PROBLEM DETAILS: For the entries that follow, give the number of lines holding the string "ACTIVATE" and nothing more.

PROVIDED RECORDS:

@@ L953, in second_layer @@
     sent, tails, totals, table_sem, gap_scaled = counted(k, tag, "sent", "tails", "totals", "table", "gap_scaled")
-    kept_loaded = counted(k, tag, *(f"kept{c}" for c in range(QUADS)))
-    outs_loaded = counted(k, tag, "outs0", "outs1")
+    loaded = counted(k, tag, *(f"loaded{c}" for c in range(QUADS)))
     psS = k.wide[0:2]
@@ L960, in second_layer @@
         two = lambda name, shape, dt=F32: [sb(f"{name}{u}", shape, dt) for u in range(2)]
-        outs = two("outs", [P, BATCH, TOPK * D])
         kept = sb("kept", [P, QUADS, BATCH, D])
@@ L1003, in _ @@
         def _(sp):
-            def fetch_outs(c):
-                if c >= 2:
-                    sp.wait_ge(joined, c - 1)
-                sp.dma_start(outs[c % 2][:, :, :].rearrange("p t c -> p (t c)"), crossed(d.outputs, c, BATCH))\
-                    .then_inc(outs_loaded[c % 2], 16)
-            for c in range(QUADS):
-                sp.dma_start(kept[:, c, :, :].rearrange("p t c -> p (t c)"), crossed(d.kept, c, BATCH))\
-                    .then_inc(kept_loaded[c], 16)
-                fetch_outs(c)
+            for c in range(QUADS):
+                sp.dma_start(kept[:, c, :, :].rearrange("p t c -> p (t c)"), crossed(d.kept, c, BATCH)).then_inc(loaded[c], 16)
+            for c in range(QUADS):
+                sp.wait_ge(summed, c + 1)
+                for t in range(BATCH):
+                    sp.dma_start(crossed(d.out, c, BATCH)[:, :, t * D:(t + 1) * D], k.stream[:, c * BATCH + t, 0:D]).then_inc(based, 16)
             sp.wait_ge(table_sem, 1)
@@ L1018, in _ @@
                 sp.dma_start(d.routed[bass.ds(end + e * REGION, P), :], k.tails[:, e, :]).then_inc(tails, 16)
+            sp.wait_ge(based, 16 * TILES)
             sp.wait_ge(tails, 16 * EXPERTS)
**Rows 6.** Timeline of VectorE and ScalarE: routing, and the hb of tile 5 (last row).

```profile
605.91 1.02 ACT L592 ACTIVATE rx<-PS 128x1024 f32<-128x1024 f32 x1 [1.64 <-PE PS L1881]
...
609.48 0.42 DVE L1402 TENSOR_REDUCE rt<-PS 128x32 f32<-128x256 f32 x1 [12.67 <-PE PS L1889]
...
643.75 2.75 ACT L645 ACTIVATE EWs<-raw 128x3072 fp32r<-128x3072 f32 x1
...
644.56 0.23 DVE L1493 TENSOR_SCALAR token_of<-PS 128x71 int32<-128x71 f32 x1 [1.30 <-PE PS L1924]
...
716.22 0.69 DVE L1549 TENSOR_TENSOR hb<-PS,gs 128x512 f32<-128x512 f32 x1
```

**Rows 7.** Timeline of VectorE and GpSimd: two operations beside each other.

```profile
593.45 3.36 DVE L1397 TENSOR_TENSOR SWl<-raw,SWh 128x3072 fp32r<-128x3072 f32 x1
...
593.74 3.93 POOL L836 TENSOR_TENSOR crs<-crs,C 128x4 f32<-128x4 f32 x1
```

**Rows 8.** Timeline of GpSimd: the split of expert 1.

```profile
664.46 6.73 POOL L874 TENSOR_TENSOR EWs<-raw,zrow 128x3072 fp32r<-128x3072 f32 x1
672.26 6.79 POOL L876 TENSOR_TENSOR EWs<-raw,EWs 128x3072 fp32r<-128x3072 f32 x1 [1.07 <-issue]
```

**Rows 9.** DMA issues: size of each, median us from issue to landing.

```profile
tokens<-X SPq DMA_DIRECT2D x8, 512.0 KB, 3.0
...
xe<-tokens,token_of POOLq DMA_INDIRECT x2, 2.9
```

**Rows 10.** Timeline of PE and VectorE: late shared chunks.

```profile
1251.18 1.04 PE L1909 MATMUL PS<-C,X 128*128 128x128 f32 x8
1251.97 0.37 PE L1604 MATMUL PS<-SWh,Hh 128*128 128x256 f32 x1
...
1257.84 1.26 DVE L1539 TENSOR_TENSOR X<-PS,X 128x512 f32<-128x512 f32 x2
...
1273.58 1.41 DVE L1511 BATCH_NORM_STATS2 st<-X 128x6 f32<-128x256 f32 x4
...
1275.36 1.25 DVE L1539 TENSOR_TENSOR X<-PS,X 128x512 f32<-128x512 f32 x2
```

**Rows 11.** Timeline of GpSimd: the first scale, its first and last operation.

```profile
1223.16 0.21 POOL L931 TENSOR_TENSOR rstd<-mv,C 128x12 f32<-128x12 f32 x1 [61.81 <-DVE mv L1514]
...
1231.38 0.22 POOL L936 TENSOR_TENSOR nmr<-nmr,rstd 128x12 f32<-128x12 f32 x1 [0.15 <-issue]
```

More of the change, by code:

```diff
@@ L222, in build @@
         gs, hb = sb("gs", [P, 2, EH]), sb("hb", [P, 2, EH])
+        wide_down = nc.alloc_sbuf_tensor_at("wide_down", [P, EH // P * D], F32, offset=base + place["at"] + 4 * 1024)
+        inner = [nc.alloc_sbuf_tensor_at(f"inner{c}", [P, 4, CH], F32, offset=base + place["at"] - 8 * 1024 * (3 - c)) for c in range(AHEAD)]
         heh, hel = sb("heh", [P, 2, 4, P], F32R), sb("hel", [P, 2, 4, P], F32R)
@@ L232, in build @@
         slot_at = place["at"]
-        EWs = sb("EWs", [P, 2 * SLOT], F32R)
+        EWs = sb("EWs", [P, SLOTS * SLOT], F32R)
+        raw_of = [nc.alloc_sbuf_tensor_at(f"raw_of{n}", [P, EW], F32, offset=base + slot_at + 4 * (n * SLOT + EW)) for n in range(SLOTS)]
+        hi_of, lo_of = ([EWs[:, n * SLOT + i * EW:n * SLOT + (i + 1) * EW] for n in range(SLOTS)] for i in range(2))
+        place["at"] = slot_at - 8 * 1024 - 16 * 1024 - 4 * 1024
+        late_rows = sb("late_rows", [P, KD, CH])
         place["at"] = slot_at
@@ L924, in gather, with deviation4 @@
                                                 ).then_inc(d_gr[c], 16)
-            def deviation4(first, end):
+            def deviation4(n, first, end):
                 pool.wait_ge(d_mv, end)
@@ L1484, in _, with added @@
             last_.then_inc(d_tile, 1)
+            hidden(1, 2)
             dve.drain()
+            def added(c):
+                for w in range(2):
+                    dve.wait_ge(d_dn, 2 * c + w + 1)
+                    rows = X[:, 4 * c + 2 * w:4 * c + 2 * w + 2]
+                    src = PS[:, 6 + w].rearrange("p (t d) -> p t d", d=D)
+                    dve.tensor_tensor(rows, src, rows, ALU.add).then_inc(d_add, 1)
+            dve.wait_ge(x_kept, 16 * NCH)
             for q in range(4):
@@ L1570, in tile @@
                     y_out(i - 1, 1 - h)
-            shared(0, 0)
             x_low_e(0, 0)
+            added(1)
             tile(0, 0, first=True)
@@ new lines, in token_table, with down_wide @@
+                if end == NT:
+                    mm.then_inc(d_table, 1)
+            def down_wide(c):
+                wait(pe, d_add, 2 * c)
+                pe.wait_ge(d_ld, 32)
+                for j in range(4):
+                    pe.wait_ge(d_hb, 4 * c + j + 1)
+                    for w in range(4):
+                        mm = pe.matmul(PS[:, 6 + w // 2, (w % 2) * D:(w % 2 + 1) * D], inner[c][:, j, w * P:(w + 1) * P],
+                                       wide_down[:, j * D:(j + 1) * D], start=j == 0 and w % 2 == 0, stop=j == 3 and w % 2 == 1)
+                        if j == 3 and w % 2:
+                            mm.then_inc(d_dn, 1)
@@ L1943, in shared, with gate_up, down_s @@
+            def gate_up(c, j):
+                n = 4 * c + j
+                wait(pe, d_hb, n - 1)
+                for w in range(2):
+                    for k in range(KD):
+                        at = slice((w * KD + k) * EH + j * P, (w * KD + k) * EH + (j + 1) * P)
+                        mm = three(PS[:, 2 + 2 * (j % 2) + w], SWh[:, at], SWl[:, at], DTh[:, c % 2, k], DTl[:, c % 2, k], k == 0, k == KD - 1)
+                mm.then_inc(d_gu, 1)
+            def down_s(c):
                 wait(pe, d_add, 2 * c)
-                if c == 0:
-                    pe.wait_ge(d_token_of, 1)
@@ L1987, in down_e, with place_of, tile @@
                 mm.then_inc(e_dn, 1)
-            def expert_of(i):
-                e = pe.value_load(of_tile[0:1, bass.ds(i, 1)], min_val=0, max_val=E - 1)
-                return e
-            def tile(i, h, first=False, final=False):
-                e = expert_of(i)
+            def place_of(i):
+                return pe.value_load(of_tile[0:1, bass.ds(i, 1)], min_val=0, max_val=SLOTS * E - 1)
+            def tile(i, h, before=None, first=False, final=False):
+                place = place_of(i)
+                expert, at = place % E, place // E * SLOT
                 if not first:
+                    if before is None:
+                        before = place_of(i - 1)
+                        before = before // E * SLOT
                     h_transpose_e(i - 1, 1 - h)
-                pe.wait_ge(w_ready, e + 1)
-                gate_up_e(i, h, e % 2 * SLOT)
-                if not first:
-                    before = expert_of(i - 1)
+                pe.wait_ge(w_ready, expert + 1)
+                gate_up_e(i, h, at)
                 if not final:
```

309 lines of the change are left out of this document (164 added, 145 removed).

SOLUTION TO THIS TASK: 2